Tuning

Configuration

QUASAR is primarily configured via environment variables, with the same controls exposed in the browser Settings panel and CLI settings view.

Core Environment Variables

Variable Required Purpose Default
MODEL Yes Base model name for the system. None
MODEL_API_KEY Yes API key for the base model provider. None
OPENAI_API_BASE No Base URL for OpenAI-compatible global endpoints (same effect as API_BASE_URL). None
API_BASE_URL No Alias for OPENAI_API_BASE when routing the primary model through an OpenAI-compatible HTTP API. None
ACCURACY No Planning/execution rigor: eco, standard, pro, or adaptive (experimental: scales numerical rigor with workflow stage). standard
GRANULARITY No Task decomposition depth: low, medium, high, or adaptive (experimental: scales task count with perceived complexity). adaptive
AUTO_IMPROVE_CYCLES No Number of automatic auto-improve follow-up runs after a successful user-started run. 0
PMG_MAPI_KEY No Materials Project database access None
IF_RESTART No Resume from checkpoint when present. false

Advanced Environment Variables

These settings are helpful for specialized workflows and can usually be left at their defaults unless you have a specific reason to change them.

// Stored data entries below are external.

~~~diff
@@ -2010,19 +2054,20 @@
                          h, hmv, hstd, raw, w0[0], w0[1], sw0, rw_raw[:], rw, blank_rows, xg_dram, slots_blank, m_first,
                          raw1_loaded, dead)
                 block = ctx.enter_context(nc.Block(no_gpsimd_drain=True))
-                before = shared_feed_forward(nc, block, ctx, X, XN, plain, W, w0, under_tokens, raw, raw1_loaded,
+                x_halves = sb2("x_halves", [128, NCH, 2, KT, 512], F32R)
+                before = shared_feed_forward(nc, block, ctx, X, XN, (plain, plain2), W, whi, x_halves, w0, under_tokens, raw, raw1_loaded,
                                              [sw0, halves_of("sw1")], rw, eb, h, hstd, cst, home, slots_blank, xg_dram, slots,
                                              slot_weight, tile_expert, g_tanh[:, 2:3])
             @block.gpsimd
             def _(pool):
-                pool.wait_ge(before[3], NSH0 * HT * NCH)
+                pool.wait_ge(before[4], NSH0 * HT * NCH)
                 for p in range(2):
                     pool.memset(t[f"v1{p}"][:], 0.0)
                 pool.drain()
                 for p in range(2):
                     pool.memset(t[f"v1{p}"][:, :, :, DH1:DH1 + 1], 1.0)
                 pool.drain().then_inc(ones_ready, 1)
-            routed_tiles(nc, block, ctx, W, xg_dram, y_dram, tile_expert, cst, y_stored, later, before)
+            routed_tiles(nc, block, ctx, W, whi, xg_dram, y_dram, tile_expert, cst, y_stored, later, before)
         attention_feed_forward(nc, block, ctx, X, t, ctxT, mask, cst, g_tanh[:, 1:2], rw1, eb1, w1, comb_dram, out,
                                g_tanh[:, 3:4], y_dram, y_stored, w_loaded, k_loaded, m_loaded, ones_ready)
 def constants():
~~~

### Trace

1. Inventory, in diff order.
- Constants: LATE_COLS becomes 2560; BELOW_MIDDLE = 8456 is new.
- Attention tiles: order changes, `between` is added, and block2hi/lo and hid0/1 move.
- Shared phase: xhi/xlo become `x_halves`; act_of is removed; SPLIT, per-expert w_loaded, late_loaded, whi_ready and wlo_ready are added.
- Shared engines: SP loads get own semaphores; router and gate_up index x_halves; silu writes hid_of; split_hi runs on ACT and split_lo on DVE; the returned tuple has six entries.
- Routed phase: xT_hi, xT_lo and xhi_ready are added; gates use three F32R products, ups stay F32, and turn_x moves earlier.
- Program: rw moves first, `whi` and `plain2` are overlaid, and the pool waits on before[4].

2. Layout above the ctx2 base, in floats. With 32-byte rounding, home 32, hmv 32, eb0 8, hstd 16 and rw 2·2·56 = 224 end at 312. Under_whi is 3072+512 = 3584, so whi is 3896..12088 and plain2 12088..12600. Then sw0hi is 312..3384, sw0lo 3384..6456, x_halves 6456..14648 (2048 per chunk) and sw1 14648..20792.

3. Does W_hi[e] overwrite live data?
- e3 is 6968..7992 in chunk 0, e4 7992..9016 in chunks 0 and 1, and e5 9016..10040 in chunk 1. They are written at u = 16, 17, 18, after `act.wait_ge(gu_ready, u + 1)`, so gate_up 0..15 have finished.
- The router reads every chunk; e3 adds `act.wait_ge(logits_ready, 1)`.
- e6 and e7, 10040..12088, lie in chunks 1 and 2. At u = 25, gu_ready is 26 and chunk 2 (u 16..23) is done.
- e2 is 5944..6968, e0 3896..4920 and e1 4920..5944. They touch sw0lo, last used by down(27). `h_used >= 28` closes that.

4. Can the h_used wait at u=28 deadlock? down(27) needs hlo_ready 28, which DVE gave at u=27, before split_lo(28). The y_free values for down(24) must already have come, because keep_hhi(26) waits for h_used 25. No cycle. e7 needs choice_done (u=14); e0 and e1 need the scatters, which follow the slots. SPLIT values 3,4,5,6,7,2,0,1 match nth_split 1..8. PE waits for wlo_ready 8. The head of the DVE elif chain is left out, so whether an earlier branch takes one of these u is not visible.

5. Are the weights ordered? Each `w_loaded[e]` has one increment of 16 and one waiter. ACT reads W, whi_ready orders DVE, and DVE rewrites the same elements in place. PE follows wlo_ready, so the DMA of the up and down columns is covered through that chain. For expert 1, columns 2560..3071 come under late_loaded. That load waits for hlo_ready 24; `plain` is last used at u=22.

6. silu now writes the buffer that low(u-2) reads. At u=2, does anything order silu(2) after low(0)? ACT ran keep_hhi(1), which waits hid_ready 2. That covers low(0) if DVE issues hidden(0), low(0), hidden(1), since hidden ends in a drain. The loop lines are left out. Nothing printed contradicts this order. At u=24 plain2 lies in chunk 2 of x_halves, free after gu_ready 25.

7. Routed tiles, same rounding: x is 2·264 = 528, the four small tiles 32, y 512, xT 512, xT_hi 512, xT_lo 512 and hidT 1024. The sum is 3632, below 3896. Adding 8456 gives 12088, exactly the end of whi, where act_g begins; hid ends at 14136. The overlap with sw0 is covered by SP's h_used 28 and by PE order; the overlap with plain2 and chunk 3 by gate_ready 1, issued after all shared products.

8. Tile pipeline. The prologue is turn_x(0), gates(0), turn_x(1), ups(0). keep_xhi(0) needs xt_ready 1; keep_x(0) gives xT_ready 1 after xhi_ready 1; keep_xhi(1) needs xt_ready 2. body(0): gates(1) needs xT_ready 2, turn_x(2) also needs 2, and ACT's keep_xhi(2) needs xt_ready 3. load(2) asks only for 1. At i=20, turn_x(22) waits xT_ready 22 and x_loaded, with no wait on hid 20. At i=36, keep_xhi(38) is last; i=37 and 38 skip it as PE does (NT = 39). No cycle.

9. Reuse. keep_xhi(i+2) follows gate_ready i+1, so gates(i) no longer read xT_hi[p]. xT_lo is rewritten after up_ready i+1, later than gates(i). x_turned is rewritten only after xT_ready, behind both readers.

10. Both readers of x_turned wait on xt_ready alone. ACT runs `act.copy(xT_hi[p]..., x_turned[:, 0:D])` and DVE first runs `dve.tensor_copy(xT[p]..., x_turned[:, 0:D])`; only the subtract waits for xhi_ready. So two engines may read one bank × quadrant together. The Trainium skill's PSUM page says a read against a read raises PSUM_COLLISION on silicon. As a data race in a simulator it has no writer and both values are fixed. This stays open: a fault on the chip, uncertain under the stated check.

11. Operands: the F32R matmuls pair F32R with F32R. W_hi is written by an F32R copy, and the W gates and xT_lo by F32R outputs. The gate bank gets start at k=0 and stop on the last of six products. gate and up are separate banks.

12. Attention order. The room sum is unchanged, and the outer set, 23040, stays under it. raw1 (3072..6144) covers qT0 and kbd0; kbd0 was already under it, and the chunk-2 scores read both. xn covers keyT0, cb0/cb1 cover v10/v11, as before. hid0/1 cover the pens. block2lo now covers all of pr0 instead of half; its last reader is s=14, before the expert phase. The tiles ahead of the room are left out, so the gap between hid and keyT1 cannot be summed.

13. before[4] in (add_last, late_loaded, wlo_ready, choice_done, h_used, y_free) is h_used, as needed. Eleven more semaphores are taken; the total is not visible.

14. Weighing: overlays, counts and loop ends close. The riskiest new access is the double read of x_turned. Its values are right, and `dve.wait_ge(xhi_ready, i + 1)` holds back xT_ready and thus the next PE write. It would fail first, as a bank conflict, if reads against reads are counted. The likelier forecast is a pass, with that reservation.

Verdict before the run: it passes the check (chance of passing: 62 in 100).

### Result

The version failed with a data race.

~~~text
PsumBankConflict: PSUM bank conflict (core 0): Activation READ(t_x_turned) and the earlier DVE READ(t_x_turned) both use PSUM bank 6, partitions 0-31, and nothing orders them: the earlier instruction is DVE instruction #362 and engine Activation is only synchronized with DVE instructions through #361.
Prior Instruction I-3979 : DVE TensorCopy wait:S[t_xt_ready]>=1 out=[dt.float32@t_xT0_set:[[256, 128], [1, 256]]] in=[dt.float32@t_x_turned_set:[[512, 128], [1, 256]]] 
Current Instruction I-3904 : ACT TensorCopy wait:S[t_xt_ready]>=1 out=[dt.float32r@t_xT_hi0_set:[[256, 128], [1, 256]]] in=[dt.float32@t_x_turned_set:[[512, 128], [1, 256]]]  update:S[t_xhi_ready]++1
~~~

Variable Required Purpose Default
CONTEXT_THRESHOLD No Context compression trigger level: low = 20%, medium = 40%, hard = 60% of model context. medium
ENABLE_RAG No Enable documentation retrieval. true
NUM_CORES No Override physical core detection. Auto
AUTO_CONFIRM_PLAN No If true/1/yes/on, skips interactive plan confirmation (useful for headless or batch runs). unset (confirmation on)

Long-running Python check-ins are scheduled by the Operator per tool call through execute_python(check_in_after=...) and can be rescheduled with continue_execution(next_check_in_after=...); there is no active CHECK_INTERVAL environment variable.

When resuming from a checkpoint, ACCURACY and GRANULARITY are locked to the saved run values so an interrupted workflow continues with the same planning assumptions.

OpenAI-compatible LLM endpoints

QUASAR routes requests through an OpenAI-compatible HTTP client when:

  • OPENAI_API_BASE or API_BASE_URL is set — all traffic for the primary model uses that base URL (for example a gateway, proxy, or third-party OpenAI-compatible host), regardless of model name.
  • The model name looks like OpenAI gpt-* and no custom base URL is set — native OpenAI is used.
  • Per-agent base URLsSTRATEGIST_API_BASE_URL, OPERATOR_API_BASE_URL, and EVALUATOR_API_BASE_URL override the global base URL for that agent when set (see table below).

Models whose names do not match built-in providers (Gemini, Claude, Grok, or gpt-*) require a base URL (OPENAI_API_BASE, API_BASE_URL, or the relevant per-agent URL); otherwise initialization fails with a clear configuration error.

Per-Agent Model Overrides

You can override the shared global model for each agent independently.

Agent Model API key Base URL
Strategist STRATEGIST_MODEL STRATEGIST_MODEL_API_KEY STRATEGIST_API_BASE_URL
Operator OPERATOR_MODEL OPERATOR_MODEL_API_KEY OPERATOR_API_BASE_URL
Evaluator EVALUATOR_MODEL EVALUATOR_MODEL_API_KEY EVALUATOR_API_BASE_URL

For Gemini-oriented deployments, a common pattern is to use a stronger model for Strategist and Evaluator work while using a faster model for Operator execution. The exact model names should match the providers available in your environment.

Configuration Profiles

Configuration Pattern Typical Settings Best For
Balanced default ACCURACY=standard, GRANULARITY=adaptive General research workflows where you want a good balance of speed, structure, and completeness.
Faster exploration ACCURACY=eco, optionally GRANULARITY=low Early-stage investigation, quick experiments, and situations where you want shorter iteration cycles.
Higher rigor ACCURACY=pro, often with GRANULARITY=high More demanding analyses where explicit planning, stronger verification, and fuller scientific coverage matter more than speed.
Adaptive control (experimental) ACCURACY=adaptive and/or GRANULARITY=adaptive Lets the Strategist and Operator adjust theory level and task breakdown based on workflow complexity instead of fixed presets.

A practical research workflow is to begin with ACCURACY=eco to establish a fast baseline, then switch to higher accuracy mode to refine the result through auto-improvement or a human-guided follow-up pass based on that initial run.

Machine learning in workflows

The Operator is instructed that the Python stack can include scikit-learn (declared in package metadata) and PyTorch (pulled in with the MACE ML potential stack and GPU-oriented images). You can ask QUASAR to fit models, preprocess data, or run small training jobs as part of a research workflow when your environment provides the necessary dependencies.